As my reader pointed out, that’s not necessarily representative of being paid a “% less than”. I agree with some caveats. Here’s the new table (I will correct the previous story)

You would read this as:

  • In Evanston, the District 65 teachers make 80.73% of what the ETHS teachers make (or 19.27% less). In order to get them to the same level, you’d have to grant a 23.86% raise.

  • In Skokie, the K-8 teachers make 55% of what the Niles HS teachers make (or 44.5% less). In order to get them to the same level, you’d have to grant an 80.73% raise.2

  • In the New Trier district, the K-8 teachers make 67% of what the New Trier HS teachers make. In order to get them up to the same level, you’d have to give a 47.89% raise.

Hopefully, you can see that even if a District wanted to consolidate, the finances are going to be very difficult. It would involve solving the historical pay gap while at the same time, not decreasing the compensation of high school teachers.

In Evanston, I calculated that number to be around $20 million dollars.3

But at the same time, you (as a citizen and voter) have to weigh your political beliefs about the gender and educator pay gap versus the potential increase in taxes. To that end, stay tuned, I have future content coming on this:

  • I’ve reached out to both Robin Gabel and Laura Fine - Evanston and Skokie state representative and senator, respectively. The legislature has tried to fix this many times (notably 1947, 1985, 2007), including making state funding available to remedy the pay and consolidation costs.

  • I’m trying to understand the history of this two tiered system - Illinois remains one of the few places in all the United States with this system. I’ve been talking to the State Archivist and trying to find documents from the 1947 creation of this system.

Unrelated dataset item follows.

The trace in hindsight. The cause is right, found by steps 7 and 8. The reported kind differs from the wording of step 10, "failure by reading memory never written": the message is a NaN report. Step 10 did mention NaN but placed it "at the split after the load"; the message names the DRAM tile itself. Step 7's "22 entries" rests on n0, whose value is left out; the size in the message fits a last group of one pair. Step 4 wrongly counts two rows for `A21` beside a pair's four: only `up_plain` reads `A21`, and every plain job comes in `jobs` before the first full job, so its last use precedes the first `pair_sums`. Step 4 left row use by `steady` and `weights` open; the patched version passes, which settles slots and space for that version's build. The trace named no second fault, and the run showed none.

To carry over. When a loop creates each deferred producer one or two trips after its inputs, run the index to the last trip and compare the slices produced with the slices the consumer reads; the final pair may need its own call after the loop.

  • I’ve built a ton of new data tables on taxes, particularly around school district tax levies, bond rules, and the arcane world of municipal taxation.

🎉 Milestone 🎉

Lastly, some good news: FOIA GRAS has reached 1,000 subscribers! Given that there are about 30,000 households in Evanston, that means about 2-3% of the households here are subscribers. That’s pretty exciting. In case you’re curious, the average post gets between 1,000 and 8,000 readers. The most popular stories (greatest hits?) are the one on the PTA PEP Fund, Dr. Horton Steering Contracts to Business Partners, and the Free Lunch Program for Administrators.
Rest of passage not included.